Se concentró en su labor. Estaba haciendo un mantelito de punto, y mirarla tejer te resultaba relajante.
Ella te dijo al rato, mientras tú dibujabas con carboncillo unos bocetos de su figura, que se le había ocurrido un negocio sensacional. Le brillaban los ojos con tanta violencia que es probable que presagiaran la catástrofe, que fuese la luz del principio del fin lo que viste dentro de ellos. «Abuelos de alquiler», te dijo con una sonrisa picarona. Dejó la labor de ganchillo sobre su regazo y te señaló con la aguja que tenía entre los dedos. «¿Qué es lo que nos ofrece en abundancia la vida moderna, hijo? Yo te lo diré. Un montón de ancianos abandonados como ratas muertas en los asilos, mientras que los niños no tienen abuelos de los que echar mano, con lo bien que le viene un abuelo a una criatura. El negocio está en contactar con algunas escuelas y algunas residencias para la tercera edad. Por una módica suma mensual, se pueden organizar las cosas para llevar una pandilla de carcamales a los colegios, para que jueguen un ratito a la semana con los críos, para que los abracen y los escuchen. Me parece que sería una actividad extraescolar estupenda. Los padres apuntarían a sus hijos corriendo. ¿Te imaginas? "Los martes, música. Los jueves, abuelos". No creo que sea mala idea. Así, a los padres de los chiquillos se les pasaría un poco la mala conciencia por haber abandonado a sus propios padres en las gasolineras de todo el país; los niños tendrían abuelos adoptivos a los que acudir cuando nadie los escucha; y los vejetes podrían montar un fondo social con lo que ganaran en los colegios para comprar comida y dulces de esos que nunca entran en el menú de los asilos. Y… todos contentos, ¿no crees que es una idea estupenda, Ulises? ¿Qué me dices? Creo que voy a consultarla con la almohada. No, mejor, me voy a echar un sueñecito aquí mismo, si no te molesta. Aquí, en el sofá. ¿No te importa, hijo?»

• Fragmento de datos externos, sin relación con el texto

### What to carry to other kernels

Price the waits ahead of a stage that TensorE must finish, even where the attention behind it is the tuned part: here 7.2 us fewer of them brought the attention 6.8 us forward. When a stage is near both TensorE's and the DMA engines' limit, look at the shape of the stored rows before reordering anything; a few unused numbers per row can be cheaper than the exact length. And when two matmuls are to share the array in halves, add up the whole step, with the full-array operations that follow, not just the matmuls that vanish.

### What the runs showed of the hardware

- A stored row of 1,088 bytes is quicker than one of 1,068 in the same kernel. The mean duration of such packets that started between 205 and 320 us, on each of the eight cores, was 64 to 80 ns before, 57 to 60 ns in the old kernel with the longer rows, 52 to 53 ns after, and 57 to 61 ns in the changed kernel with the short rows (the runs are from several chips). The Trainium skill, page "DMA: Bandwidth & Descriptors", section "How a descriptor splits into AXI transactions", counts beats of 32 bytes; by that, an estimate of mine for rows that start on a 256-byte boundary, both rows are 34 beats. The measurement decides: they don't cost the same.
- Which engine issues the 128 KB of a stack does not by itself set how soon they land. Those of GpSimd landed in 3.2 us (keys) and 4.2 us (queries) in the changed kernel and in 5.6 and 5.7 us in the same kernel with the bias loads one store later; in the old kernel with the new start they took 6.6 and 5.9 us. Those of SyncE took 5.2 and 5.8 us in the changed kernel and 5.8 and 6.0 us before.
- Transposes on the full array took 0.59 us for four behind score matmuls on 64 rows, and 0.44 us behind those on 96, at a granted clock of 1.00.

Tú le dijiste que no, que no te importaba que se durmiera un rato, que estirara las piernas si quería, para estar más cómoda. Tú mismo le quitaste las zapatillas y le colocaste los pies, la tapaste para que no tuviese frío con esa manta de viaje, de felpa verde, que anda siempre rodando por el salón y que tanto le gusta a Telémaco.
Araceli se acomodó y suspiró satisfecha, cerró lentamente los ojos, y ya no volvió a abrirlos.
No, Ulises, tú eres un inconsciente y no le temes a la muerte. Eres osado. Un completo imbécil. Esperas mirarla cara a cara un día. Arreglar viejas cuentas: Tu madre, Araceli.
Qué diablos: John Lennon, Fofó, Elvis Presley, La Novela, Lady Di, Félix Rodríguez de la Fuente, El Arte, la madre de Bambi, Dios.